WHAT IS NEEDED: Among the entries below, extract exactly the lines that run from the one with "- e10_again: Changed" through the one with "- e11_both: Changed", both ends included.

Dataset entries:

:::::

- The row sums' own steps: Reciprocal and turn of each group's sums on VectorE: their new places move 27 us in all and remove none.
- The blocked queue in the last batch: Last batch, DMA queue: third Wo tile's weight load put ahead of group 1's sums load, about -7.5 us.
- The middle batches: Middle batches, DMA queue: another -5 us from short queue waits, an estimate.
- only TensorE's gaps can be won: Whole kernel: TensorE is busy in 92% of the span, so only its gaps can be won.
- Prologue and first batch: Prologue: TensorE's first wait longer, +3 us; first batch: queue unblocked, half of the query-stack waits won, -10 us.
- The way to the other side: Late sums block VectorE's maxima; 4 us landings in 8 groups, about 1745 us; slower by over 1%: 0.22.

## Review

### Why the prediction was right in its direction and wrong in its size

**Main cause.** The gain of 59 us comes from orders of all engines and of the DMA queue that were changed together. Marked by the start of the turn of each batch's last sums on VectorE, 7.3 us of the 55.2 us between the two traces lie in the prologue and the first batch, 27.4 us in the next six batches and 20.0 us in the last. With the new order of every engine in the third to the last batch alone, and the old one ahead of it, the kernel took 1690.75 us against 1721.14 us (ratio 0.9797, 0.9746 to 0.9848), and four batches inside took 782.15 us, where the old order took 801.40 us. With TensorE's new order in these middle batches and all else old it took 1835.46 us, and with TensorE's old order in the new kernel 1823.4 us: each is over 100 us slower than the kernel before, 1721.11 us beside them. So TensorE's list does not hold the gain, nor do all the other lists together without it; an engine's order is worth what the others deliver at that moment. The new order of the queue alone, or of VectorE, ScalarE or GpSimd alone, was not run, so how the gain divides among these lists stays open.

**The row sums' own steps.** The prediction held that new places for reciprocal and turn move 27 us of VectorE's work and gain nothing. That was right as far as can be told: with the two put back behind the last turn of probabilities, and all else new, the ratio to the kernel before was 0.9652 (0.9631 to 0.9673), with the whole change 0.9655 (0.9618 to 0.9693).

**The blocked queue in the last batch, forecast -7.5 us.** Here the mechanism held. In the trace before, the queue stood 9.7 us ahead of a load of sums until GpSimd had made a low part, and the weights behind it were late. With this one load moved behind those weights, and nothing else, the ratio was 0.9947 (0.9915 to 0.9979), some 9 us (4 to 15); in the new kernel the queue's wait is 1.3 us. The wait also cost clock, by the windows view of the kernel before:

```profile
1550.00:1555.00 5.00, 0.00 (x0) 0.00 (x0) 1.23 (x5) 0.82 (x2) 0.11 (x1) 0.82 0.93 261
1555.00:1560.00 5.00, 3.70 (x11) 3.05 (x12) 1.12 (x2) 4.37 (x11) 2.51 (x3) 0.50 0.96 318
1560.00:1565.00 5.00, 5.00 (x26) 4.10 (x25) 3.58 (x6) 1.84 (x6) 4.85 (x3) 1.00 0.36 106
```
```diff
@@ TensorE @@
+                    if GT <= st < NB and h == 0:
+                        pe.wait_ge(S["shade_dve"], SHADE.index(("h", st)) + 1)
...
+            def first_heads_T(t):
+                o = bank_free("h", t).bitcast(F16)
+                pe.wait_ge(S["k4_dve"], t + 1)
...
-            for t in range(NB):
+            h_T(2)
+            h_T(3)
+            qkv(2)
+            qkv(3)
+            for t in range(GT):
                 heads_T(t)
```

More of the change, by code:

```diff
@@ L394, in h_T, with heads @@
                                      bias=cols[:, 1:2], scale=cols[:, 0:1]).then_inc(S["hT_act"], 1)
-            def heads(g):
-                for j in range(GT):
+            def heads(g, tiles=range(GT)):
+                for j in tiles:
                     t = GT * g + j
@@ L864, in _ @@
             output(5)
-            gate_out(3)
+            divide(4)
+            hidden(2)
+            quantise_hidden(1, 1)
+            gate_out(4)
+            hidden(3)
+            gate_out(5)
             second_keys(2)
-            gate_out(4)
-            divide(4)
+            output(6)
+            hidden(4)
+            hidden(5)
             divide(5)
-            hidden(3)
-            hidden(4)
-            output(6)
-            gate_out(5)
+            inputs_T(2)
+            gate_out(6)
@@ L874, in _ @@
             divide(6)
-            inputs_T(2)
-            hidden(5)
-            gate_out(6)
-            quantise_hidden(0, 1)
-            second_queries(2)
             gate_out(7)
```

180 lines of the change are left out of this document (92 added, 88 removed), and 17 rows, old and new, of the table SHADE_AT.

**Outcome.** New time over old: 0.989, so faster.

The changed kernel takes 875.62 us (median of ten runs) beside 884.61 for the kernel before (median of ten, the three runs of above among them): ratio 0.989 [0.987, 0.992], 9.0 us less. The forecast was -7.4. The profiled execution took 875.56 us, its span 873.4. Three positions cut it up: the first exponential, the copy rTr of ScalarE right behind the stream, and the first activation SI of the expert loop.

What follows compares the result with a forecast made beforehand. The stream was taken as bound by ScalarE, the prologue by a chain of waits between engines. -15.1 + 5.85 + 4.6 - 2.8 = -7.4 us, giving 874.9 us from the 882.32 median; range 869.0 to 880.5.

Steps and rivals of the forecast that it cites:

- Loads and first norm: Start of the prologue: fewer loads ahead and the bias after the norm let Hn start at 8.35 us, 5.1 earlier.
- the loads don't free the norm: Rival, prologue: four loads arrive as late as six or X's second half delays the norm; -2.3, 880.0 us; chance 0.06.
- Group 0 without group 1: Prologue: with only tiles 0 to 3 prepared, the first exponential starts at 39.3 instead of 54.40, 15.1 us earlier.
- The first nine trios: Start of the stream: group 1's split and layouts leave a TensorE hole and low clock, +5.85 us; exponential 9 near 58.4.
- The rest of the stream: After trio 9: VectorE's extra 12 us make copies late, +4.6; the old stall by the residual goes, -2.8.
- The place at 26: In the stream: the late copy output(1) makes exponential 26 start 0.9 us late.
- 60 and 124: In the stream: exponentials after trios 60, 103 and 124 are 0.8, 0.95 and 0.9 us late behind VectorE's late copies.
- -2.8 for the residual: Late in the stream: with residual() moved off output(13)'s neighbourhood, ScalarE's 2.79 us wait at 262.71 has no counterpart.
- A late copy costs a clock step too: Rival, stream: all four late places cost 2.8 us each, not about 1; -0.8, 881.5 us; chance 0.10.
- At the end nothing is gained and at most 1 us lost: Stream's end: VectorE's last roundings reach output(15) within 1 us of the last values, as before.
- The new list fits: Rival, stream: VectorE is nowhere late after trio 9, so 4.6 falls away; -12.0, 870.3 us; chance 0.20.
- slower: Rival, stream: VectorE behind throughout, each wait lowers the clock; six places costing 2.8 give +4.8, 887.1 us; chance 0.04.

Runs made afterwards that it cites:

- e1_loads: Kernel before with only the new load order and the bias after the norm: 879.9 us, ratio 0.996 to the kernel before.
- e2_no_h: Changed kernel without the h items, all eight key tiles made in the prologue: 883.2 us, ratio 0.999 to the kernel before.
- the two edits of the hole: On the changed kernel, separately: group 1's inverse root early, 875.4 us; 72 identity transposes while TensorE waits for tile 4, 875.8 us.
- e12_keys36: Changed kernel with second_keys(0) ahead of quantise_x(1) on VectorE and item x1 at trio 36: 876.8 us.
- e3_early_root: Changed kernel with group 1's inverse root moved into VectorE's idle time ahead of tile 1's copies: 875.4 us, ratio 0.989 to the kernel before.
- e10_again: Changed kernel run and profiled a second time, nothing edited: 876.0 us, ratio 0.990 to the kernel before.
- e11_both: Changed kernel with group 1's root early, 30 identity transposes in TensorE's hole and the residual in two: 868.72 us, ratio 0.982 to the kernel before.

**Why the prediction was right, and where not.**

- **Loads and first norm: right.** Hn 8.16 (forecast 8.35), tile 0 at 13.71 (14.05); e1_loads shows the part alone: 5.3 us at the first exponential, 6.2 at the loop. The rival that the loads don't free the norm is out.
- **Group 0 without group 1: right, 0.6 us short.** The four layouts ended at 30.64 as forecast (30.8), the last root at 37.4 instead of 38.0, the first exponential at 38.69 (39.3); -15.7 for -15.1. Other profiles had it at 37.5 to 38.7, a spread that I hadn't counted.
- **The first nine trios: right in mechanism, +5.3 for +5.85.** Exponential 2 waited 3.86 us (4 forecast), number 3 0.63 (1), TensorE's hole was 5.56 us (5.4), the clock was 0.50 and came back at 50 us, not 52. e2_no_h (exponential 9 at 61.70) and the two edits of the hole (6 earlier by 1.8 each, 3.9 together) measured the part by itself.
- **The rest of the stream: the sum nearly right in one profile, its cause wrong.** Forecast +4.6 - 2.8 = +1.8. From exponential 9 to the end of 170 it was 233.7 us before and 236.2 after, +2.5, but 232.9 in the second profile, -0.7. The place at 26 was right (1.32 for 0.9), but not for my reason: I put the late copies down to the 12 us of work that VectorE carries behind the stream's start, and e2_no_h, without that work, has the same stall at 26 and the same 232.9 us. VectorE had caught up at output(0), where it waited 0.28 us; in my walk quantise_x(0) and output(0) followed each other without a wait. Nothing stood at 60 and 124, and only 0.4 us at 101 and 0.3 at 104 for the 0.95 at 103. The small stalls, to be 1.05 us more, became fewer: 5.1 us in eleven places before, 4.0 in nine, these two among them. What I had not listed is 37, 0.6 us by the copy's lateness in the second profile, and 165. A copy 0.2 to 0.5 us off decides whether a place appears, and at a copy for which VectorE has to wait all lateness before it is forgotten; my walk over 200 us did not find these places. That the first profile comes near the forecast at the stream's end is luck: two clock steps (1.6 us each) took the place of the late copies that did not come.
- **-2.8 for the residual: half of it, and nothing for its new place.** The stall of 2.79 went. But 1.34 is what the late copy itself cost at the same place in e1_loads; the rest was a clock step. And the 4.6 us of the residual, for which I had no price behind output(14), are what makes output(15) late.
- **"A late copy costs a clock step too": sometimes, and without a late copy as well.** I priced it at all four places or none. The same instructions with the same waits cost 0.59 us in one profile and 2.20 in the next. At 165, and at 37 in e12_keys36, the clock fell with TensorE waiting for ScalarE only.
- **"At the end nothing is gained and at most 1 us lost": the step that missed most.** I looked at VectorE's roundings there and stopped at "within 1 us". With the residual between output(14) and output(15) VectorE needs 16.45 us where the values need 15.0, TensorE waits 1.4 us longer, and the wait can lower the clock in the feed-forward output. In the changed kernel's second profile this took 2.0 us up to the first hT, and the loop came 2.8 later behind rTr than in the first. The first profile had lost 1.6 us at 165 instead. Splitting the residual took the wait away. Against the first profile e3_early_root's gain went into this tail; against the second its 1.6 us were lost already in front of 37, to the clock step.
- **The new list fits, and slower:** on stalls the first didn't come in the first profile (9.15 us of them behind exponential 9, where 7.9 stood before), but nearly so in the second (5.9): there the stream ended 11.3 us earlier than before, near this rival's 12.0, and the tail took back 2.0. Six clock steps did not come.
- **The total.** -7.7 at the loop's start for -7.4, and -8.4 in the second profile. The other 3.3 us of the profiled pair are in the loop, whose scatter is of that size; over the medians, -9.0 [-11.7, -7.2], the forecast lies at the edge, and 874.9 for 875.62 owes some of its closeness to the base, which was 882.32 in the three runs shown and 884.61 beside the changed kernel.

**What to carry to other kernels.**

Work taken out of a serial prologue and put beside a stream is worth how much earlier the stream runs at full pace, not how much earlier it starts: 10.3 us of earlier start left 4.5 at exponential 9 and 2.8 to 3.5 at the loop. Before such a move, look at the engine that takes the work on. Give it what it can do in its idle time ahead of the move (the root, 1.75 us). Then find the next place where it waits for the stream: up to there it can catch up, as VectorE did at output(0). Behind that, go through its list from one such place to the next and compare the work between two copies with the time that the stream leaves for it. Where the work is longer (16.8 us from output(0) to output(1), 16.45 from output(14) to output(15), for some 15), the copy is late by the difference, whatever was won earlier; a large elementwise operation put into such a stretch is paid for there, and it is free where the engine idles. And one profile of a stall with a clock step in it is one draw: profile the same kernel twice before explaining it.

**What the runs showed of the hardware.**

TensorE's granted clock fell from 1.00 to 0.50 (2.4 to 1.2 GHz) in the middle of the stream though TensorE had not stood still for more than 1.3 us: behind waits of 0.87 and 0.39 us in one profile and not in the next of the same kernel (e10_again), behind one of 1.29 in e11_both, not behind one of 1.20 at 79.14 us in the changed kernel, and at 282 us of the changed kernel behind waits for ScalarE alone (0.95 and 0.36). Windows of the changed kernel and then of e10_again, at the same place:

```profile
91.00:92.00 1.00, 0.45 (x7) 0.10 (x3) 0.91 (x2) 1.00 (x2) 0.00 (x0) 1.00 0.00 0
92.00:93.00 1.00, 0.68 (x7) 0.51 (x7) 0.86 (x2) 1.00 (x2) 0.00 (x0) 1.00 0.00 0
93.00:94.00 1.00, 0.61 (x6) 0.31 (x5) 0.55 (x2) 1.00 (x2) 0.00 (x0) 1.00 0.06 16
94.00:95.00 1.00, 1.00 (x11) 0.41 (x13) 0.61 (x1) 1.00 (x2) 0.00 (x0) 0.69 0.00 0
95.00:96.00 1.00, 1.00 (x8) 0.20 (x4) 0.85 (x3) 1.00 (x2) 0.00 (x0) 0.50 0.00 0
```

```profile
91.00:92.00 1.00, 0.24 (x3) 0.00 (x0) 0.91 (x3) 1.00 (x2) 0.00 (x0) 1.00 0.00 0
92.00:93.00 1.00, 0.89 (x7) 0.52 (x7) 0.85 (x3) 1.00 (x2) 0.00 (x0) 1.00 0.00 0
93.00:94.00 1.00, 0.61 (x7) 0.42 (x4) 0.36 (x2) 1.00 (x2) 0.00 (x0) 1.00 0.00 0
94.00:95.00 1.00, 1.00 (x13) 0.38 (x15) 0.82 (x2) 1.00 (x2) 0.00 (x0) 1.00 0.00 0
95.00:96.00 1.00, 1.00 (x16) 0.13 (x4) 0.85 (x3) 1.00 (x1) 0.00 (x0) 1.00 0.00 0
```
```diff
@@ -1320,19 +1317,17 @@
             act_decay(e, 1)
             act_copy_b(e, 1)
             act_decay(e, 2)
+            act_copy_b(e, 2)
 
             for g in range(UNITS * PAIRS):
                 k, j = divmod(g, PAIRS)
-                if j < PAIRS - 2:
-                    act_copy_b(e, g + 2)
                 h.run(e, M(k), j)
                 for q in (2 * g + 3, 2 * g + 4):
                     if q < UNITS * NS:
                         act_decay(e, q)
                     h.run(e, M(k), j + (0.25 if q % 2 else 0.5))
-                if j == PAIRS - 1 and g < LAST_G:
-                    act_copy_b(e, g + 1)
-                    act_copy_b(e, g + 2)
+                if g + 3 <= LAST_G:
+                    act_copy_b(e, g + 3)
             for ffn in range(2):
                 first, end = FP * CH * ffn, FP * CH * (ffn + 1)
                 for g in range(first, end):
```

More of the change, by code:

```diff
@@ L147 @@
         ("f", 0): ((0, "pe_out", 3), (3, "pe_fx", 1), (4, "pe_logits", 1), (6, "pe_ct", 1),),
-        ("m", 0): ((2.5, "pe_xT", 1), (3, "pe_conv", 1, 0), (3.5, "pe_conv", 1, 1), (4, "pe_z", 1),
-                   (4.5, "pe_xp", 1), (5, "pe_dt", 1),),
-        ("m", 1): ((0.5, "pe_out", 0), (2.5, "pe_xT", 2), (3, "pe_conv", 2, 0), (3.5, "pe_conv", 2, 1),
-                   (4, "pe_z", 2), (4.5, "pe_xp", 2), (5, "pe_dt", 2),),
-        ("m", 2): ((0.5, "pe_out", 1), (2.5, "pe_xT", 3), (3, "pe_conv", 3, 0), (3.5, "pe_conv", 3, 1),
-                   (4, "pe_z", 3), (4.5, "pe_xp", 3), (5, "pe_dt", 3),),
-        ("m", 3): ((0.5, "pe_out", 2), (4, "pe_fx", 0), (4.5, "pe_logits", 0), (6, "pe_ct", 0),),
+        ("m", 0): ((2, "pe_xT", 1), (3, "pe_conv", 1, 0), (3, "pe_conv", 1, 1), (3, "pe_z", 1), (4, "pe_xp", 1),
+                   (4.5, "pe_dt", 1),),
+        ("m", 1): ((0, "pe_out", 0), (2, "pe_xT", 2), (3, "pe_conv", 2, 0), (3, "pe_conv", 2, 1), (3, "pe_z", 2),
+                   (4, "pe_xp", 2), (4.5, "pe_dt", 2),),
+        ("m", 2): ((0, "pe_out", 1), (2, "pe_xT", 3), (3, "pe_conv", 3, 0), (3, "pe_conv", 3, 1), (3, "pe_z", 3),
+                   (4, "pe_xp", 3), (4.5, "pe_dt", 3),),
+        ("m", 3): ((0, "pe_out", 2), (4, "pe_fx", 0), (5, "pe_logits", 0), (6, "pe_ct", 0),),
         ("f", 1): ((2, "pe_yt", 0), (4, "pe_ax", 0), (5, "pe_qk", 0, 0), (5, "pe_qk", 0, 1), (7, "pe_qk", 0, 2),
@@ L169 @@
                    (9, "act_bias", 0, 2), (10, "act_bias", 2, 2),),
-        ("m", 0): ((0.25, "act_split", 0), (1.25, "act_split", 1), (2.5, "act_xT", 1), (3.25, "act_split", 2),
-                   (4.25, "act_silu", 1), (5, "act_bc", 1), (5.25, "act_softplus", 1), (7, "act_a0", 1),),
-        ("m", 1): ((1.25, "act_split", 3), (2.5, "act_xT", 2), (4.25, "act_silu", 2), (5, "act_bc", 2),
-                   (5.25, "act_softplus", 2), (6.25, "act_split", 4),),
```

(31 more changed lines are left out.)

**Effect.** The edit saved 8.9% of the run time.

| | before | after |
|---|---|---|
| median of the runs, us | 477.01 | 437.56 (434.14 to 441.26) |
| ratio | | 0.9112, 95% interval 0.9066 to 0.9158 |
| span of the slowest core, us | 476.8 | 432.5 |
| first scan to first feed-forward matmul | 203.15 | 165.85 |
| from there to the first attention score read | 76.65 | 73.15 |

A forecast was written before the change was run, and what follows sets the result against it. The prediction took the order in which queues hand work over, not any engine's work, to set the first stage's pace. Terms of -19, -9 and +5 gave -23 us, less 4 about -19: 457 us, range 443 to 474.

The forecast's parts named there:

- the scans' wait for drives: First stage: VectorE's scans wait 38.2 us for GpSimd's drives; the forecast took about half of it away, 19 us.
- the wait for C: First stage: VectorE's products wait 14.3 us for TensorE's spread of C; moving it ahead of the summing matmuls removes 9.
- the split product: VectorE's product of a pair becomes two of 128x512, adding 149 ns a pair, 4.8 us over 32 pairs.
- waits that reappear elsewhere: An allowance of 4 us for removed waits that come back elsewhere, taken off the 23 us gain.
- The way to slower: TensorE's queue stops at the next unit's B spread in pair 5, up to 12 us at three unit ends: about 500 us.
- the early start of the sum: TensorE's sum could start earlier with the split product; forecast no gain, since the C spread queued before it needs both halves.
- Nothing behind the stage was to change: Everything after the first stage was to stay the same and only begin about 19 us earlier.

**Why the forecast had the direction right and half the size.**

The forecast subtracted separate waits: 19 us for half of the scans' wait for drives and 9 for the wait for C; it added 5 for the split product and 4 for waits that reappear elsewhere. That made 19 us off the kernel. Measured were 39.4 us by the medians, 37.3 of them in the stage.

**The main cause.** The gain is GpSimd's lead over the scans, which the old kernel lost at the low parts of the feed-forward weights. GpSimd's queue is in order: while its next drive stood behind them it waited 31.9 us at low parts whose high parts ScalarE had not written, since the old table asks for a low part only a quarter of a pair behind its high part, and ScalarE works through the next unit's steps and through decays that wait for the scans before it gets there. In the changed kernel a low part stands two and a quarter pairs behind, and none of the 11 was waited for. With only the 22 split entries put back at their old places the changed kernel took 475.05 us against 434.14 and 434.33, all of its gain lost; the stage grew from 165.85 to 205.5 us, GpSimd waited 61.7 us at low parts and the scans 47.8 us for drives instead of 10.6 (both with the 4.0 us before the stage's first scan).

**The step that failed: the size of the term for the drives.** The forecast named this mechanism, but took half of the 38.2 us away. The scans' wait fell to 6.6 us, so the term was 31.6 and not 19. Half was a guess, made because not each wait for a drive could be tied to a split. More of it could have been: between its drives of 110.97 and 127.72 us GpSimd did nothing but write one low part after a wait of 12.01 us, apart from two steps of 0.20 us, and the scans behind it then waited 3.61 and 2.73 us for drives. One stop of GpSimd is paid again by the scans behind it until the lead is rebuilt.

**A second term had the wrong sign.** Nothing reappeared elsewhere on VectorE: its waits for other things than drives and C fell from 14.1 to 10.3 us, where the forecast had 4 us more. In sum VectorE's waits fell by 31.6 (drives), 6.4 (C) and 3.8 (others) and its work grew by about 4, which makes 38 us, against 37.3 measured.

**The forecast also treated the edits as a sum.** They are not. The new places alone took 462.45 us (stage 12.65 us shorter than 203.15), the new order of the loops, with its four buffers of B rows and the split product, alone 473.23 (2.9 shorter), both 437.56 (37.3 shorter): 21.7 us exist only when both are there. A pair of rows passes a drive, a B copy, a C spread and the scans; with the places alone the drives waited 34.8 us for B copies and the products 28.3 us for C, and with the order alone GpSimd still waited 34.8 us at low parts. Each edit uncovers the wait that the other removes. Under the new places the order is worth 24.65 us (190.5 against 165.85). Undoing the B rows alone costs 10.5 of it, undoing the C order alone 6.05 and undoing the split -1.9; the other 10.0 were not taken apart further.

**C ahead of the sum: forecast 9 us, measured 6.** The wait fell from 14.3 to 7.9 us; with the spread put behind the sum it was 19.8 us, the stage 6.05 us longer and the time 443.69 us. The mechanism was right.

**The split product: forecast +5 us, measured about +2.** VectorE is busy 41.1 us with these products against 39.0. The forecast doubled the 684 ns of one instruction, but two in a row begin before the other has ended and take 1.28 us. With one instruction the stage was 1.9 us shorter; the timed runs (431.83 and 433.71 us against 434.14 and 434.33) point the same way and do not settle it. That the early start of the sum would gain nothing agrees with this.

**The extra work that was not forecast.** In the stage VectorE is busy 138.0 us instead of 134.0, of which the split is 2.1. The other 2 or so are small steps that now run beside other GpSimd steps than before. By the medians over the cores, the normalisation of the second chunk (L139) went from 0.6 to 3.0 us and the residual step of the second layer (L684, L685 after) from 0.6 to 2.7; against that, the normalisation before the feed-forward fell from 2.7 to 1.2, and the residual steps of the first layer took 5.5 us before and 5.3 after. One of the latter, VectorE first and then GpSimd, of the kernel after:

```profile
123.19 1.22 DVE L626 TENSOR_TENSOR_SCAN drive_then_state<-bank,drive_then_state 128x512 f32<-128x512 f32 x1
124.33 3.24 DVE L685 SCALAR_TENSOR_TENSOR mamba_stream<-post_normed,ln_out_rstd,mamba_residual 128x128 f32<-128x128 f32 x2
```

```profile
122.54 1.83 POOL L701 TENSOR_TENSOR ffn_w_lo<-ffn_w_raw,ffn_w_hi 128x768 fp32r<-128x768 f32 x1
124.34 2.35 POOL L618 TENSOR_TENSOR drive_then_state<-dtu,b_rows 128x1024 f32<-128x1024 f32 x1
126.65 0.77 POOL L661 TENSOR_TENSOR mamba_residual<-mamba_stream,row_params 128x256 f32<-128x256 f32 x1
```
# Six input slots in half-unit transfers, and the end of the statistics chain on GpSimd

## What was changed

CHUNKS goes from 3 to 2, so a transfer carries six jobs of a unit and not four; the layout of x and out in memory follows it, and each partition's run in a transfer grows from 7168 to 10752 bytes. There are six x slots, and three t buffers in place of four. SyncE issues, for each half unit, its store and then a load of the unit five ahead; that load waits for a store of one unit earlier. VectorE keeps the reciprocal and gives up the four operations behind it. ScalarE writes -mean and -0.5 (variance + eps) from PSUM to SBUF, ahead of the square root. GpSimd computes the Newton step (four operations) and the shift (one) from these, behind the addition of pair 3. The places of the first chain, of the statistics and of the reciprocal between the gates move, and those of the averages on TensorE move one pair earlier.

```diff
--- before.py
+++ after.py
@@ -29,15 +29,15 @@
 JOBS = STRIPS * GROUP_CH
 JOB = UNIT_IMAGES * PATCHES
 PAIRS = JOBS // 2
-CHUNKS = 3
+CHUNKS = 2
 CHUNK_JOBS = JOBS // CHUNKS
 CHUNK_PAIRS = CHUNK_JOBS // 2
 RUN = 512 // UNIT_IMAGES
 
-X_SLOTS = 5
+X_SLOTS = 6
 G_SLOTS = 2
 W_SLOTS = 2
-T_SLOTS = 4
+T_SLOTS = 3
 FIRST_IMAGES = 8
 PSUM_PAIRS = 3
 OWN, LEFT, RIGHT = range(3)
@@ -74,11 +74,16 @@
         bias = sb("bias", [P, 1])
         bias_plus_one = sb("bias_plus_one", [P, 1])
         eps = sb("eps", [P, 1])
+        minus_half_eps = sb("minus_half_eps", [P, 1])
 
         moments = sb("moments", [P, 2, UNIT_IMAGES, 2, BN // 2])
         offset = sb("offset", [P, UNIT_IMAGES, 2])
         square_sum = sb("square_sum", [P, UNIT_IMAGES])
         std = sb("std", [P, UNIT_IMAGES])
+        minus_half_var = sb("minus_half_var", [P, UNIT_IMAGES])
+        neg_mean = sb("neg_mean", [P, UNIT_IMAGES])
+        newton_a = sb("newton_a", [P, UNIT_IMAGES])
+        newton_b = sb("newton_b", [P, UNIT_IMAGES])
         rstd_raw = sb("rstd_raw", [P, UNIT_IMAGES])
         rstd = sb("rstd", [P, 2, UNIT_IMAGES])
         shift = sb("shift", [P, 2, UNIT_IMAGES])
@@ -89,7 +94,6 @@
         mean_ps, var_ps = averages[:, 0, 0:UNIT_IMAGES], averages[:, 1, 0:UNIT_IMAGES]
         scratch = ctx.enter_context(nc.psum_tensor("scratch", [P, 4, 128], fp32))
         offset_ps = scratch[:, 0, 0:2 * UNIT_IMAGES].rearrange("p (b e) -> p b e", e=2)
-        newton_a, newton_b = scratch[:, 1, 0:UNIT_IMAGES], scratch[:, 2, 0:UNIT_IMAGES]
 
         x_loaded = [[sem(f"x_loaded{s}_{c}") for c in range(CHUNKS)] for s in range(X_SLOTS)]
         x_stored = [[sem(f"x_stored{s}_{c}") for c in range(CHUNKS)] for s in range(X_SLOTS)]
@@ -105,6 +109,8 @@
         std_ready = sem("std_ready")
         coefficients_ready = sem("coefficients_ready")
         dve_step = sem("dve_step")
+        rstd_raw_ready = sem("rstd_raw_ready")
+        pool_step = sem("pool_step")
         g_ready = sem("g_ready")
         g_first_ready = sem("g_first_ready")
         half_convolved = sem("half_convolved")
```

:::::

YOUR RESPONSE:
- e10_again: Changed kernel run and profiled a second time, nothing edited: 876.0 us, ratio 0.990 to the kernel before.
- e11_both: Changed kernel with group 1's root early, 30 identity transposes in TensorE's hole and the residual in two: 868.72 us, ratio 0.982 to the kernel before.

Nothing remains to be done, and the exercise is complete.